Selain paket sembako, ujar dia, pihaknya menyediakan penjualan sembako eceran dengan harga dibawah HET (harga eceran tertinggi) bagi yang ingin menambah barang.

BERDESAKAN : Warga Blora berdesakan saat membeli sembako murah di pasar murah Blok T rabu (7/6).
(M. Mahfudz Muntaha/Jawa Pos Radar Blora)
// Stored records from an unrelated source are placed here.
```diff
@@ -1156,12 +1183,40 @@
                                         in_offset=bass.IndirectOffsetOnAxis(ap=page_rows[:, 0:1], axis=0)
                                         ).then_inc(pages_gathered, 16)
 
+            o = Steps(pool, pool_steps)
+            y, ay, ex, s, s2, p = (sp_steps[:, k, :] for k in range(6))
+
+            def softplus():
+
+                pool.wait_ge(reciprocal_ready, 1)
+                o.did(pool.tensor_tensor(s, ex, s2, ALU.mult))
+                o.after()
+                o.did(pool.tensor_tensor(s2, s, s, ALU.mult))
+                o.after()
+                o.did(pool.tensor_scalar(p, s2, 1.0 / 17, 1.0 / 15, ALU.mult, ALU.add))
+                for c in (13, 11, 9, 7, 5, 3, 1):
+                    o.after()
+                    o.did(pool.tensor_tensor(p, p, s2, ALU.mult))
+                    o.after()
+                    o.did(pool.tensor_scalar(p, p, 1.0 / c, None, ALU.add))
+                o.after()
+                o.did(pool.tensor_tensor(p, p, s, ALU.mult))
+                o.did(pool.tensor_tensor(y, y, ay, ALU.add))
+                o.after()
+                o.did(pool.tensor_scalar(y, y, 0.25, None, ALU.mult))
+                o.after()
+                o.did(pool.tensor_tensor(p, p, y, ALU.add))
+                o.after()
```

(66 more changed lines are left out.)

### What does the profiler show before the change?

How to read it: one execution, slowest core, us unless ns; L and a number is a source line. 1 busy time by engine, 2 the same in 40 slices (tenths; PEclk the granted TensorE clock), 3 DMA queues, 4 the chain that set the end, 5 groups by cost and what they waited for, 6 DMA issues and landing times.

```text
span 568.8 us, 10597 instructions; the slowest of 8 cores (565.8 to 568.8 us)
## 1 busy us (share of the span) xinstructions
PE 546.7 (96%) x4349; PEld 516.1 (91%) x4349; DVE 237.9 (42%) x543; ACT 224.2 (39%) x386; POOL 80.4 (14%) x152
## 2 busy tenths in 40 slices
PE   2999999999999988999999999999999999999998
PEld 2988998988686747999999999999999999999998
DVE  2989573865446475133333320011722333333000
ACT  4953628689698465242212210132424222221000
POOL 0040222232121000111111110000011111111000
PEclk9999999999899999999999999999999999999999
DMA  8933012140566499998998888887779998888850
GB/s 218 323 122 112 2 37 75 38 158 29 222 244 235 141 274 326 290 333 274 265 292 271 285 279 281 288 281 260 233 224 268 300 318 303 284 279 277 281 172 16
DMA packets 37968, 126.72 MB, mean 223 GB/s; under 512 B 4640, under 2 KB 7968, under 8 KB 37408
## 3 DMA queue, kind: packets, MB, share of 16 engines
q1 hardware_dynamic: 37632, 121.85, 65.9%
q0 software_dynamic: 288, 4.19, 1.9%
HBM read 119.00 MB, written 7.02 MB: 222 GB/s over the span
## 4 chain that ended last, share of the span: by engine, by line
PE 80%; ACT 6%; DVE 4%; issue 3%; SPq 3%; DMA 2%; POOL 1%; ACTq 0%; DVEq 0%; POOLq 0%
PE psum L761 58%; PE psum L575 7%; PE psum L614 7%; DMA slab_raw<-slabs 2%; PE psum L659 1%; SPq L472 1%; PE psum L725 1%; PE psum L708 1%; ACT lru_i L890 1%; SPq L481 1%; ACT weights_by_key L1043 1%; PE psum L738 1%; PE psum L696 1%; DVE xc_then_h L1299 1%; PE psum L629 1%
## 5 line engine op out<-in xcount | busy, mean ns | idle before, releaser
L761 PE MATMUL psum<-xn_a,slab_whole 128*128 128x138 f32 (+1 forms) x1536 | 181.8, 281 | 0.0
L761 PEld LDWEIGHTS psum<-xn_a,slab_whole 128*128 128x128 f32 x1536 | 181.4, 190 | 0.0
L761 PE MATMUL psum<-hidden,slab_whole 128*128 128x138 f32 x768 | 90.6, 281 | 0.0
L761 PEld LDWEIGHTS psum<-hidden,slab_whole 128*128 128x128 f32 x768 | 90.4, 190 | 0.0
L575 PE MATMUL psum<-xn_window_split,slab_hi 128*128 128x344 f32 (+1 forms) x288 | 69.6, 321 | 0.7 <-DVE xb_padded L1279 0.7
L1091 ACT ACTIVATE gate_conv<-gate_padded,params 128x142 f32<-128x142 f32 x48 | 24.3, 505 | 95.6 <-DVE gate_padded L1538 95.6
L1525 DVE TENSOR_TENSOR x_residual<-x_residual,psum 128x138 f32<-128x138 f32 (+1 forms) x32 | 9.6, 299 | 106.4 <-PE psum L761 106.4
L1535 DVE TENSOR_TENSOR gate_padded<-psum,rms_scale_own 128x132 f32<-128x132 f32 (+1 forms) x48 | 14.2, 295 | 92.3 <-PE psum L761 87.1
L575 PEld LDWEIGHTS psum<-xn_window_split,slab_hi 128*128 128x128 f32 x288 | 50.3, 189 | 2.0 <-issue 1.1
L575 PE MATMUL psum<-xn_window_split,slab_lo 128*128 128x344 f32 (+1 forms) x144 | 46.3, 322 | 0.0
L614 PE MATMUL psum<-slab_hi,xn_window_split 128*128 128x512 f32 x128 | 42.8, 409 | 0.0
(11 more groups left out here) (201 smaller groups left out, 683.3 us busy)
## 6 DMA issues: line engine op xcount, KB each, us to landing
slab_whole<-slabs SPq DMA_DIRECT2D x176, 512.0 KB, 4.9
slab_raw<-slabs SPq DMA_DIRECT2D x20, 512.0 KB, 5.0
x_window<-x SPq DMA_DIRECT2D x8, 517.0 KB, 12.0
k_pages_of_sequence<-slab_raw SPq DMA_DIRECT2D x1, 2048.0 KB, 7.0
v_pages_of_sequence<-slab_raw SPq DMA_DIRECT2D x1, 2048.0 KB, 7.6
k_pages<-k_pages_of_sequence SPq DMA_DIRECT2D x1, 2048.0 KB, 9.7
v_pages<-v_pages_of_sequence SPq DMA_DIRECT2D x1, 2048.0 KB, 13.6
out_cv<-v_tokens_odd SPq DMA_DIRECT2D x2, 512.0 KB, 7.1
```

Selain di Blora, menurut Maskur pelaksanaan pasar murah juga dilakukan di setiap kecamatan. “Di setiap kecamatan anggarannya Rp 20 juta,” ungkapnya.

Bupati Blora Djoko Nugroho saat menghadiri pasar murah itu mengatakan, sembako itu diberikan agar bisa digunakan sebagai tambahan memenuhi kebutuhan saat Lebaran nanti.  “Ampun didol nggih Bu, Mbah (Jangan dijual ya Bu, Mbah),” tuturnya.